ミッドナイトエクスプレス、刑務所内で様々なものの調達をする人や刑務所長や弁護士、などトルコ人はみんないやなヤツという感じに見えました。アメリカ人から見たトルコ人の印象なんだなぁと思いました。私の場合、トルコの印象がとてもいいので、違和感を覚えたのかもしれません。
ラストが確かにあまい感じでしたね。原作は違うんですね。そっちのほうがかっこいいと思うんですが、めんどくさかったんでしょうか(^^;)...

イントゥザワイルドを見てミッドナイトエクスプレスを思い出されたのはそういう理由だったんですね。なるほど。自分から望んでそういう環境に入ったか、望まずしてそういう環境に入ったかの違いはありますけどね。

ミストはおもしろかったという感想とつまらなかったという感想と両方聞きました。原作を買われたということは、axbxcx さんはおもしろいと思われたんですね。ノートブックは、以前、「タイタニックが好き」という話をしたら、ぜひこれを見るべきだ、と勧められて見ました。恋愛ものにあまり反応しなくなっているのは、心が貧しくなっているのかもしれません(^^;)...

投稿: じゃりんこ | 2009.01.14 17:01

おっしゃるとおり「アメリカ人の見たトルコ人の印象」なのは間違いないでしょう。 未開地の探検と同じですから…。 ただ異文化に初めて接した当事者の目で描けばそうならざるを得ないとも思います。

また監督のアラン・パーカーは「ミシシッピ・バーニング」とか「バーディー」を撮った人、また脚本のオリヴァー・ストーンはその後「サルバドル」や「プラトーン」「7月4日に生まれて」、カストロの「コマンダンテ」(未見です)を撮った人ですから、悪気はないはずで、逆に言えばそれが彼ら(メジャーで「社会派」と呼ばれるような映画人)の限界だったのかも知れません。

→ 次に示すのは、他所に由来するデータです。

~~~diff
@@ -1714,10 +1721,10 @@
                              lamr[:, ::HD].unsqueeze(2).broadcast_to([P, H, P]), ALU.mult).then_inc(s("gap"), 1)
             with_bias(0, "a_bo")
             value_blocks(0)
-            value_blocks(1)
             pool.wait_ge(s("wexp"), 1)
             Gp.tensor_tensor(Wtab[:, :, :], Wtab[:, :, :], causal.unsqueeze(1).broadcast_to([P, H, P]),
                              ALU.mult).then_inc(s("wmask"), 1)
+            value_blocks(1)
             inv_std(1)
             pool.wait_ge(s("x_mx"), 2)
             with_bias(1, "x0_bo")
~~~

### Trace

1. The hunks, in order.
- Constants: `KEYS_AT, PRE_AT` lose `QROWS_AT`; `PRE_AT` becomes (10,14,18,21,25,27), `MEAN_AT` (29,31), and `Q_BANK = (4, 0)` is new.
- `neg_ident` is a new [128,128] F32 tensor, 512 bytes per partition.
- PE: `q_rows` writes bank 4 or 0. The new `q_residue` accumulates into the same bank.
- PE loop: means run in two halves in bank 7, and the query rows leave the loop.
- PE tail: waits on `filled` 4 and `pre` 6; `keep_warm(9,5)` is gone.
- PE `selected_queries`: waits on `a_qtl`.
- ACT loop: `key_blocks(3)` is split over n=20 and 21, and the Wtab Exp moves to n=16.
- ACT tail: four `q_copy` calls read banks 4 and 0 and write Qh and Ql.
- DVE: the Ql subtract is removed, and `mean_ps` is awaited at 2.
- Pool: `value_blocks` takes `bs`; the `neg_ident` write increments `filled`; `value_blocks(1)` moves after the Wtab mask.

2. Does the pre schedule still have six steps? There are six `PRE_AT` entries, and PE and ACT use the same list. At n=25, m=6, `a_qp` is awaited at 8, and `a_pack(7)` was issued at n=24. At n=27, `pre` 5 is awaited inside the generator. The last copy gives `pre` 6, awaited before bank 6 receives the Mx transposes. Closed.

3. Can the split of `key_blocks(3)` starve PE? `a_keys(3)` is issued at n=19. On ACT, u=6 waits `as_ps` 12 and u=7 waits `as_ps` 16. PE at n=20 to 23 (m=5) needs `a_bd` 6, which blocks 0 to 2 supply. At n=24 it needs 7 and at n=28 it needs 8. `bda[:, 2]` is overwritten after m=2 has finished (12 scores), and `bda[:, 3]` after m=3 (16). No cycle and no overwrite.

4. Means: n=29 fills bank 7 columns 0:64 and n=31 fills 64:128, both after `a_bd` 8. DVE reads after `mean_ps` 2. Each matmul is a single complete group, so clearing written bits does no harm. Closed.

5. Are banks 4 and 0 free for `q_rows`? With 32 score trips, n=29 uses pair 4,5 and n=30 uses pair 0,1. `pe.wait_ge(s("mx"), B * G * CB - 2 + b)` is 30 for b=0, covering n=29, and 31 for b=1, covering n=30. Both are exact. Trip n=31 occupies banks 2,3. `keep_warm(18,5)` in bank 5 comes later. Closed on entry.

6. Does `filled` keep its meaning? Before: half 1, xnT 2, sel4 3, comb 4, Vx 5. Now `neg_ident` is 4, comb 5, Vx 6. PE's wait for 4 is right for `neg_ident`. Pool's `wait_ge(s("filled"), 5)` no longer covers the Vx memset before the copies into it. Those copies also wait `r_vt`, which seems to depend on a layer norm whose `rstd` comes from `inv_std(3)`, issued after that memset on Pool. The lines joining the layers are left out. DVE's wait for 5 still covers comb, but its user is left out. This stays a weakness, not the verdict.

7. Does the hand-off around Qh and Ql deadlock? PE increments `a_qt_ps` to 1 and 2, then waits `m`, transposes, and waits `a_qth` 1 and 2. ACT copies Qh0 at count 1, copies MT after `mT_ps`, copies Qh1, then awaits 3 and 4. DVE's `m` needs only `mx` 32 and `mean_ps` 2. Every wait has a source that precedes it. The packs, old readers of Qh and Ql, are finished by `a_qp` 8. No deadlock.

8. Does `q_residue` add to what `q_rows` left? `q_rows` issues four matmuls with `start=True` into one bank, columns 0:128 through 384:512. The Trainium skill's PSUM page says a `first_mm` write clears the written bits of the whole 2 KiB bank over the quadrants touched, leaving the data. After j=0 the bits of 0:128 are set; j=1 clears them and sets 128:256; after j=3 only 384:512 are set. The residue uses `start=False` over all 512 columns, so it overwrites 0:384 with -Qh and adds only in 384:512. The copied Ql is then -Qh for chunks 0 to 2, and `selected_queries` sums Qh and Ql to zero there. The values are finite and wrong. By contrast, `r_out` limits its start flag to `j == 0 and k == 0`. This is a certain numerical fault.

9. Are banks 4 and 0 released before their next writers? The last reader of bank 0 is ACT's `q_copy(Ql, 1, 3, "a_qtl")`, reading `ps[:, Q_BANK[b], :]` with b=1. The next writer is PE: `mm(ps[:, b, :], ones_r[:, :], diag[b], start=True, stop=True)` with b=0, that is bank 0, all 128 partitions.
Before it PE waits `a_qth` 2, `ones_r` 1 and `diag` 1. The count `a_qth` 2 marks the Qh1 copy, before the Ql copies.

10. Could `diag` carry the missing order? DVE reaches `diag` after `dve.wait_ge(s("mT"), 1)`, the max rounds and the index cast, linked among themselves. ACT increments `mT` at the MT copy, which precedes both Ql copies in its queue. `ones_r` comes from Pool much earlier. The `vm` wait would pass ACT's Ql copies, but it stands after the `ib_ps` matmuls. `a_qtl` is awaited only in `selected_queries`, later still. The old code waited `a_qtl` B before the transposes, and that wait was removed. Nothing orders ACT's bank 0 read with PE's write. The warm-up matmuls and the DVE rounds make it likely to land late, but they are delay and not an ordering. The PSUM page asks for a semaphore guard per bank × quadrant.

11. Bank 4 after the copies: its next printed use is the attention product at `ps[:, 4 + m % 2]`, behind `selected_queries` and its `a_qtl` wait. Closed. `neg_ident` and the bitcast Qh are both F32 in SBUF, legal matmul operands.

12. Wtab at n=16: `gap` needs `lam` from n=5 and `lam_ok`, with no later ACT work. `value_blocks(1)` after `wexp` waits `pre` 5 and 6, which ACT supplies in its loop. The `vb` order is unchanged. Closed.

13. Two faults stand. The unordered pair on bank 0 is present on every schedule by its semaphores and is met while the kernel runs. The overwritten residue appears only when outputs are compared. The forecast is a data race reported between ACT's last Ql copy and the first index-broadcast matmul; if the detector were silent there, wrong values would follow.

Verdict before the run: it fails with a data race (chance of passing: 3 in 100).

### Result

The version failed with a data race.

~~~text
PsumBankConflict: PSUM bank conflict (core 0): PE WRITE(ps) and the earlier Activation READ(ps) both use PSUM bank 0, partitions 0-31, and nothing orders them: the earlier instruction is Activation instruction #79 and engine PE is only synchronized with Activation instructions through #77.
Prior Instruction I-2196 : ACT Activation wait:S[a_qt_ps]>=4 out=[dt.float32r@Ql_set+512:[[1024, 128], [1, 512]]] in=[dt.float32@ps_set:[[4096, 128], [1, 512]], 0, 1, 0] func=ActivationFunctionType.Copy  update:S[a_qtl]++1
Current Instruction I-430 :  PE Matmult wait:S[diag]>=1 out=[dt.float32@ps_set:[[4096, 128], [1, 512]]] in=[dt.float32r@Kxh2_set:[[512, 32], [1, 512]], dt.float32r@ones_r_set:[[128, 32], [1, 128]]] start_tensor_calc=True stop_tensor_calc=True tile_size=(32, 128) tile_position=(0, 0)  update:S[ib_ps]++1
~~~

「ミスト」は典型的なB級映画です。 Stephen Kingはそれが好きなんですから、それでよいと言うか…。 私もストーリーはつまらないと思いますし、突っ込みたくなるとこだらけです。 でも脇役がいいんです。 「ショーシャンク」とか「グリーンマイル」で見た顔なんかが…。

The Notebookは「ラースと、その彼女」がよくて、同じ人が主演していたので借りて来ました。 それと例によって沢木耕太郎が書いていましたから…。 正直、ストーリーは「臭い」と思いましたけれど、主役のライアン・ゴスリングはやっぱりいいですね。 それと身につまされるんです。 背景は極めてリアルですから…。

これからInto the Wild読み始めます。

投稿: axbxcx | 2009.01.14 23:35

axbxcx さん、

確かに悪気はないのでしょうね。麻薬所持というだけで(という気分だったと思います)何年間も刑務所に入れられることになったわけですから、トルコ人がみんな悪者に見えても不思議じゃないとは思えます。

ライアン・ゴスリングってカナダの人なんですね。「ノートブック」での印象がほとんど残っていません(^^;)。「ラースとその彼女」は、どこかの劇場で予告編を見ましたが、この映画を見たら記憶に残ると思います。